The two-party communication widget should have developer API to login and logout, and to initiate, receive, accept or reject calls. It should also have API to control device parameters such as microphone mute state, speaker volume, etc.

Part 5 (week 9-11): Client Widget and Web Application
  1. Implement the two-party communication widget and an example web page to facilitate two-party voice call. The widget should be available as a Javascript library, and the web page should use only HTML and Javascript to access the widget.
  2. Write a short developer tutorial on how to build web communication applications using your widget.
  3. Write specific tasks that are needed to extend your widget to support advanced communication such as multiparty conferencing, video, etc.

One factor that defines the success of any web application is how easy it is to use. Our project includes a separate application that must be installed by the end user. To provide a seamless and immersive web experience, the installation of this separate application should be as easy as possible. Secondly, for a third-party web site to use this project, some server side component needs to be installed as well.

Part 6 (week 12-13): Application Installer
  1. Create an installer for your separate application that can be easily run by the end user on various platforms. Optionally, allow automatic version upgrade. Your client widget should prompt the user to install if needed.
  2. Create an installer for your server side application. You can assume external components such as Apache web server and Mysql database are already installed.
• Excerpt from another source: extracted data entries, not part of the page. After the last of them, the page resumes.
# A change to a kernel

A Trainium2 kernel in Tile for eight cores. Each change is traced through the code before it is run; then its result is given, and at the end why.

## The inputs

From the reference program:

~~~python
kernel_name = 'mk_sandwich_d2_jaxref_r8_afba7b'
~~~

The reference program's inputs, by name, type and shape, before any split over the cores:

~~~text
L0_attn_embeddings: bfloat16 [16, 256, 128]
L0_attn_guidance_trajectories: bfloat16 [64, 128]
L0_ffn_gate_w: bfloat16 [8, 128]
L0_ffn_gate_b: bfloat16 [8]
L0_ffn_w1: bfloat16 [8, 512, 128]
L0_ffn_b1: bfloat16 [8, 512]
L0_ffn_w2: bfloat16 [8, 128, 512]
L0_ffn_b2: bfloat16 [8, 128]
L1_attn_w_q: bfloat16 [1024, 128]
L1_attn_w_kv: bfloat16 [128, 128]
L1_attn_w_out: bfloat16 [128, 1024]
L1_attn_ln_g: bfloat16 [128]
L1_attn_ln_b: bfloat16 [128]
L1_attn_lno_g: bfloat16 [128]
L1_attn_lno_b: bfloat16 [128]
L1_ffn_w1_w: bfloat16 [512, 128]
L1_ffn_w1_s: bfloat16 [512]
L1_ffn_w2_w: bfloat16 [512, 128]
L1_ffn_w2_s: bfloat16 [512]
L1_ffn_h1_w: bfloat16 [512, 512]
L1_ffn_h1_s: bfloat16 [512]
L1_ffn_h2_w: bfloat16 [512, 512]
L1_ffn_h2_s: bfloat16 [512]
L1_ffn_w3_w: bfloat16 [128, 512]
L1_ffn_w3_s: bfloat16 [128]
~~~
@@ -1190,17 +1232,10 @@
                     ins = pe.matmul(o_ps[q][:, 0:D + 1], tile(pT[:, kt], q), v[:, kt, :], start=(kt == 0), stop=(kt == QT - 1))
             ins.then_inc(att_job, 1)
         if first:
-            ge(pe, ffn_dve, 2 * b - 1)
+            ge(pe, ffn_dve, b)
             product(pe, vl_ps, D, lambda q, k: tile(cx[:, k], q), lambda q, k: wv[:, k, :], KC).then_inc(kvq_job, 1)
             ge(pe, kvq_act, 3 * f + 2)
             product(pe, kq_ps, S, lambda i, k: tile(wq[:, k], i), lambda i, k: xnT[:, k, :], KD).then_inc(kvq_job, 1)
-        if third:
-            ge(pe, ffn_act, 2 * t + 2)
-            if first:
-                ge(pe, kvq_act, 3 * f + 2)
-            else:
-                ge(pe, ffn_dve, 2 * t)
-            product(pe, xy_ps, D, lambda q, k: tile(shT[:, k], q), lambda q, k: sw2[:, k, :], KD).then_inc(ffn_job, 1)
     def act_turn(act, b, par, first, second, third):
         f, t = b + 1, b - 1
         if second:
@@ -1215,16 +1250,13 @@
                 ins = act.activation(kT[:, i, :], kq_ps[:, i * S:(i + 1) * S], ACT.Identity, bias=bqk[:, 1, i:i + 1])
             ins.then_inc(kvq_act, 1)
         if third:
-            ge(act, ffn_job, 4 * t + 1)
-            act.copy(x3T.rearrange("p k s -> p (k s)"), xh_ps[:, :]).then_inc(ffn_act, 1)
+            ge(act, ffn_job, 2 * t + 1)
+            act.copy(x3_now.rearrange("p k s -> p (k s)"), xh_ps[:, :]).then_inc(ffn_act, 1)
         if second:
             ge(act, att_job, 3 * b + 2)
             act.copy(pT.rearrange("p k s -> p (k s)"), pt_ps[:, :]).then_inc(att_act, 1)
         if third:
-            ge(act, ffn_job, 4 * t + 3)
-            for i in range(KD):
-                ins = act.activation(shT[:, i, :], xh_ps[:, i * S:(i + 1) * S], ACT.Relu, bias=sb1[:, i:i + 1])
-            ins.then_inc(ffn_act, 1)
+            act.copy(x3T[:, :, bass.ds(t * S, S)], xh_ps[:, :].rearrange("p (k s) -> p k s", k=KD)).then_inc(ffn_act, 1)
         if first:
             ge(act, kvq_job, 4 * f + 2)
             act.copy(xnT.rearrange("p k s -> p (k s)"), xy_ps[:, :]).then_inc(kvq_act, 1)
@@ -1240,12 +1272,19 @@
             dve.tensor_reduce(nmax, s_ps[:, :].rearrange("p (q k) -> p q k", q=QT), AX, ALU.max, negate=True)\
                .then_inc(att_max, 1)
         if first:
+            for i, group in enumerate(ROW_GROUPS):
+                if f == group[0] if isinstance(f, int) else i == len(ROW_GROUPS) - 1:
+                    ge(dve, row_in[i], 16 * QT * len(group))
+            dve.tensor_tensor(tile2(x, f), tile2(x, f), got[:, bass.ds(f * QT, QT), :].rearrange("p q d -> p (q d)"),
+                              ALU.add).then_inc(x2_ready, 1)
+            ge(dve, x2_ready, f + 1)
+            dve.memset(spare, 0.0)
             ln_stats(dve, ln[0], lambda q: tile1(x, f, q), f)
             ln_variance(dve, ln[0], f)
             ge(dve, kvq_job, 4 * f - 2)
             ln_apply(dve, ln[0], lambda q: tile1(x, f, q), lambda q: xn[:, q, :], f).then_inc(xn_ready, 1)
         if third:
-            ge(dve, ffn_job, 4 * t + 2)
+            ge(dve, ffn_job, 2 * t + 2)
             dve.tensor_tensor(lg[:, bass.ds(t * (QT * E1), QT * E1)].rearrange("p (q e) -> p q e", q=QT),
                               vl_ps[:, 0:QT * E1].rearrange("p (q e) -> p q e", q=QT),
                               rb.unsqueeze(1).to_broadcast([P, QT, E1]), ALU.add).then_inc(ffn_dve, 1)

Documentation and demonstration of this project are crucial grading components. Unlike homework assignments, this project requires high quality software engineering practice because there will be more/different students working on or extending it in future. For a successful project, you should provide the following deliverables.

Project Deliverables
  1. Design document as described in part 2.
  2. Source code with extensive code comments for all the software components and test scripts (part 3-5).
  3. Application installers as described in part 6 and available to any one on the Internet.
  4. Meeting minutes of all the project related meetings highlighting important decisions, action items and accomplishments.
  5. A short tutorial describing how to use your software from a web application developer's point of view.
  6. A 2-page project report highlighting your goals, accomplishments, project experience, and future work.